- [DATASET EXCERPTS]
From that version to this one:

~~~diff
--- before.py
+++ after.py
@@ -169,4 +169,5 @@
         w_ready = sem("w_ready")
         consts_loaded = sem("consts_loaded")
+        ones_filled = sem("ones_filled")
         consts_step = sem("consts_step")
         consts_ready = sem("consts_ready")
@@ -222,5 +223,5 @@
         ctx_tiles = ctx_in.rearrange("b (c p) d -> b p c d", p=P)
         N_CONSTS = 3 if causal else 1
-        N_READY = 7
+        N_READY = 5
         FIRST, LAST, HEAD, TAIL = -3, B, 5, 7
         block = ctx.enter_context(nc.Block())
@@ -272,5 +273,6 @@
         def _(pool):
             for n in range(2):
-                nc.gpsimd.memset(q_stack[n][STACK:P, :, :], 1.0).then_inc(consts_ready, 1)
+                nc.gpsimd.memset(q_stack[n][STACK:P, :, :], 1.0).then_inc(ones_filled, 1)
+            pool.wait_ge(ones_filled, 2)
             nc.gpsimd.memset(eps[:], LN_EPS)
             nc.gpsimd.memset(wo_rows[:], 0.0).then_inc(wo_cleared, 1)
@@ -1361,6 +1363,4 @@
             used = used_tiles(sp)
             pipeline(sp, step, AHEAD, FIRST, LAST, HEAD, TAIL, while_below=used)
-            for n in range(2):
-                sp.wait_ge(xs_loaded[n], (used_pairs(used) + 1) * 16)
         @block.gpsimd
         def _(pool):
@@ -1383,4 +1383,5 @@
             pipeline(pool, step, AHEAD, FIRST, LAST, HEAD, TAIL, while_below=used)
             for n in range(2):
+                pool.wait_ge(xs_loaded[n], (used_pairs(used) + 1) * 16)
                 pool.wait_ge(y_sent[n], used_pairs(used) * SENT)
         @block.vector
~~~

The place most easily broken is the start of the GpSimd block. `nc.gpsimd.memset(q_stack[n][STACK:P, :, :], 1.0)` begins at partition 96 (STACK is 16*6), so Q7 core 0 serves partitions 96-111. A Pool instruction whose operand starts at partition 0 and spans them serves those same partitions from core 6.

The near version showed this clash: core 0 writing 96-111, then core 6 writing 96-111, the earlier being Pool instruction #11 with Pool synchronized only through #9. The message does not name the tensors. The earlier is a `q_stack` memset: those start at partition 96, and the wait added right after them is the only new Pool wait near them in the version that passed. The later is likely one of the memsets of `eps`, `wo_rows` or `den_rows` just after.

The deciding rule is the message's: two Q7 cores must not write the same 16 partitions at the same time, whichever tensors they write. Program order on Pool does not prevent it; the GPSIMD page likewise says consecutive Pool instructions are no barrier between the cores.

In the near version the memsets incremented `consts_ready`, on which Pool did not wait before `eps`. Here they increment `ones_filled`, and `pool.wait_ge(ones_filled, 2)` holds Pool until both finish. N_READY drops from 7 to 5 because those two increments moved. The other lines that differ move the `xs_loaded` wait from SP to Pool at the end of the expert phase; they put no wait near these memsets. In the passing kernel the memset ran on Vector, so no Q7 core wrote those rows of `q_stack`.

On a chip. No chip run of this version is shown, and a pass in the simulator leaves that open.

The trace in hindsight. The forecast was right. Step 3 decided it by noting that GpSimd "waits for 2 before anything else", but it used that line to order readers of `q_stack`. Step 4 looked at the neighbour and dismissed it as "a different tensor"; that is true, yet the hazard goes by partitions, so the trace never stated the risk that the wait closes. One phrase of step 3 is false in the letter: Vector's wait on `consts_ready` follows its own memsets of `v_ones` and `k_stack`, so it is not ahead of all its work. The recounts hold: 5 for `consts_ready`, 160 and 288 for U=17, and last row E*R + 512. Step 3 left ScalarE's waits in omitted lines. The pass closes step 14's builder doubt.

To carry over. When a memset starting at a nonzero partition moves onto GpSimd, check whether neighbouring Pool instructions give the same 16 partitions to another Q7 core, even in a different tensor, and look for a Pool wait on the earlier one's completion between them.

==

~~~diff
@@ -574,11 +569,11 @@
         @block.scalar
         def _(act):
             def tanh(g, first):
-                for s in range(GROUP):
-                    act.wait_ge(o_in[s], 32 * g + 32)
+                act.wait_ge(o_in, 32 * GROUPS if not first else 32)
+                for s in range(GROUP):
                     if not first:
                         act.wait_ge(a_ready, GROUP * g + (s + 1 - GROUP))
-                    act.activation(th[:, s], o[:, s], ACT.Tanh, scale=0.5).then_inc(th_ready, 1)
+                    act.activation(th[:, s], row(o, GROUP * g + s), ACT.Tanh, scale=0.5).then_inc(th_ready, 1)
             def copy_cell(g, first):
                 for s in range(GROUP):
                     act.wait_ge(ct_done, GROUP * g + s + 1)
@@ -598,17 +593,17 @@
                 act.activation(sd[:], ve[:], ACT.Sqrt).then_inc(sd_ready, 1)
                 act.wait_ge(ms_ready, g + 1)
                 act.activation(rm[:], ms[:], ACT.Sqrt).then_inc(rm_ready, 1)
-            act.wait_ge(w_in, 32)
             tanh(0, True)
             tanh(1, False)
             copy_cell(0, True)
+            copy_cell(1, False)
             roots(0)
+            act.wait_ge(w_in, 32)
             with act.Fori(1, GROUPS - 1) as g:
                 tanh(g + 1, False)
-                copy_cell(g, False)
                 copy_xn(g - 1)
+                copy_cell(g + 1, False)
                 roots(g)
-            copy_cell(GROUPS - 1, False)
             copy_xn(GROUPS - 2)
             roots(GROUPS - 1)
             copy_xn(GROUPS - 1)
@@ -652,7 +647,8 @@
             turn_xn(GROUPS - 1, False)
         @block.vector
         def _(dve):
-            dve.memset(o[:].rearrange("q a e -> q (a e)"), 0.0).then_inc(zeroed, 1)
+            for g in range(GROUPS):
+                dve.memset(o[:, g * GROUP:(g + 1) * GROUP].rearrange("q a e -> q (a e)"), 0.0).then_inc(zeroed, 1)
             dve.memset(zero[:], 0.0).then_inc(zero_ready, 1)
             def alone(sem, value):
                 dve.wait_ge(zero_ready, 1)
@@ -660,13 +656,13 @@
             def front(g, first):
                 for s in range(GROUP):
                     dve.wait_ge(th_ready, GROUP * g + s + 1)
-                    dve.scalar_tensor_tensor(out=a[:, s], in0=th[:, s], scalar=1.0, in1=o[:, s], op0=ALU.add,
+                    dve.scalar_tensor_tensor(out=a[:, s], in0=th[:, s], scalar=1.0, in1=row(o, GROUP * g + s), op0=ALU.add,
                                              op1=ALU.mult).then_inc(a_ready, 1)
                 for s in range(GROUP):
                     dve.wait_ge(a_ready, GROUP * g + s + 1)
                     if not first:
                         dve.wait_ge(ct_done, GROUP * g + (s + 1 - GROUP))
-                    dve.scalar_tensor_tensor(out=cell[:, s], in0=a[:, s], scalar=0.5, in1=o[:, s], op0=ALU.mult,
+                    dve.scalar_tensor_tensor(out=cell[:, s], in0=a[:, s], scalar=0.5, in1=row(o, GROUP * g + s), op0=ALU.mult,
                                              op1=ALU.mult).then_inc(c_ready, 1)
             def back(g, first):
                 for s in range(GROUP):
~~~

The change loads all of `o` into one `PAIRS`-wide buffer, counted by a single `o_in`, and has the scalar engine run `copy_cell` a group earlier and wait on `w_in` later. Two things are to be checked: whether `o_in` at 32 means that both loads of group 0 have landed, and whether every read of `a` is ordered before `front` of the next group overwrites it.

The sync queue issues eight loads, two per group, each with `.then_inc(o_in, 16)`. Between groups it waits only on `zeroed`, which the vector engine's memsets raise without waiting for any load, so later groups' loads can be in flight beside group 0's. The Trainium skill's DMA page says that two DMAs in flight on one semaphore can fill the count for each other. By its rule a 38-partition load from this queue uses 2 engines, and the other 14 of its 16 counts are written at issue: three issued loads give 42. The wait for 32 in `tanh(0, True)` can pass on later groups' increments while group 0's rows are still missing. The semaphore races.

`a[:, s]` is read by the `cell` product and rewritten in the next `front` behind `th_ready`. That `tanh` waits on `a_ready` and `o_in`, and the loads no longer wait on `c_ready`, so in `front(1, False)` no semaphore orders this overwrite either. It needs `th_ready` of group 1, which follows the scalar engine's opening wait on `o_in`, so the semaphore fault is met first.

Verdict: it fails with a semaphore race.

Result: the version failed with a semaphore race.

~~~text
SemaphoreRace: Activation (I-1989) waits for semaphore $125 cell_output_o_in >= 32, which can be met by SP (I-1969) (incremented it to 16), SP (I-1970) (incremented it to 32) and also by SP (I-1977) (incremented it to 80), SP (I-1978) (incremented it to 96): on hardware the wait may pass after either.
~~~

==

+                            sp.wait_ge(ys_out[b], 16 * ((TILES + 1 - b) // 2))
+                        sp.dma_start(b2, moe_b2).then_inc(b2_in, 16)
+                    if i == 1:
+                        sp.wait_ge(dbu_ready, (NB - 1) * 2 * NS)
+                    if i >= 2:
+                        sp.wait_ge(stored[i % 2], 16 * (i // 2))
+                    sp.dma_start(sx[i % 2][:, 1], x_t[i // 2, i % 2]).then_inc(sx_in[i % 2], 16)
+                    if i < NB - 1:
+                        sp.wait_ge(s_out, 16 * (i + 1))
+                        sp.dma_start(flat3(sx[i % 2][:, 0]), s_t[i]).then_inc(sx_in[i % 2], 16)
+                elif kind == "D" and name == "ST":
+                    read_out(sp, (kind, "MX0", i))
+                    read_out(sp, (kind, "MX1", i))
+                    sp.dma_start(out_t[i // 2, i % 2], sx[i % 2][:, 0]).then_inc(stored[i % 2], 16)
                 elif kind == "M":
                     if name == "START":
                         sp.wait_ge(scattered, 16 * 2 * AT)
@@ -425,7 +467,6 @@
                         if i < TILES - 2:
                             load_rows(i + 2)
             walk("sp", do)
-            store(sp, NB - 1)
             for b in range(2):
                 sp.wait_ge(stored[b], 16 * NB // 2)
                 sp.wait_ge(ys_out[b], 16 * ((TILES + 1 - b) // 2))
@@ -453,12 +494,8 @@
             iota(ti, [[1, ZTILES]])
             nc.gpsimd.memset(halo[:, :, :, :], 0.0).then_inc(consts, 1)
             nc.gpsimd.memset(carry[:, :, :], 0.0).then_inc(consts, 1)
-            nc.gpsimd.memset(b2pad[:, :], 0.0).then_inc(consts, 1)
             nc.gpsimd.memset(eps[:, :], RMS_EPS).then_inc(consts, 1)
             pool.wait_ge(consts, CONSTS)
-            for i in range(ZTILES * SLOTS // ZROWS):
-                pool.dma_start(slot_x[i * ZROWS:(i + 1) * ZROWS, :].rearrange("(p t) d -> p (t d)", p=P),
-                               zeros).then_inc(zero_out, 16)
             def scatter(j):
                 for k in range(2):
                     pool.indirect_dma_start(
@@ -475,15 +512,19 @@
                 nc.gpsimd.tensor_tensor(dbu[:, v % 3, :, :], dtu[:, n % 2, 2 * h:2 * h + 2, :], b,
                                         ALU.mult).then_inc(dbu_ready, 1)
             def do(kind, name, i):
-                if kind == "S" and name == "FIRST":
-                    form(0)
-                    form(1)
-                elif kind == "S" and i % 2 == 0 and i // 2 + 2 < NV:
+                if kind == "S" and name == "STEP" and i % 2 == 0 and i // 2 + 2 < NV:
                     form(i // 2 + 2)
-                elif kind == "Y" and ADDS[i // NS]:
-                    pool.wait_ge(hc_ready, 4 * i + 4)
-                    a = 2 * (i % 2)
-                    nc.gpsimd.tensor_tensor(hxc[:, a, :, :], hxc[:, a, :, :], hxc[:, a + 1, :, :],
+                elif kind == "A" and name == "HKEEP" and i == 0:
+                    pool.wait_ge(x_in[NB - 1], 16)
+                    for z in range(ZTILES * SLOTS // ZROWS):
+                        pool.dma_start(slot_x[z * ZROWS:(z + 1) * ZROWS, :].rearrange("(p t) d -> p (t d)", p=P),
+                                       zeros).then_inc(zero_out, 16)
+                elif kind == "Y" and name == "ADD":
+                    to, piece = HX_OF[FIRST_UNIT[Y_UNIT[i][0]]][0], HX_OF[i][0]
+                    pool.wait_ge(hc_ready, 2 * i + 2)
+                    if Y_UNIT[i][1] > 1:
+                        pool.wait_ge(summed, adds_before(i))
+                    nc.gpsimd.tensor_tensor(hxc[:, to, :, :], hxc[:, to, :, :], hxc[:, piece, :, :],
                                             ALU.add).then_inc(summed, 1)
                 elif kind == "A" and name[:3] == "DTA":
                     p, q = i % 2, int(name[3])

- [YOUR ASSIGNMENT]
Among the preceding records, how many lines include the word "either"? Reply with the number only.

- [FINISHED EXERCISE]
2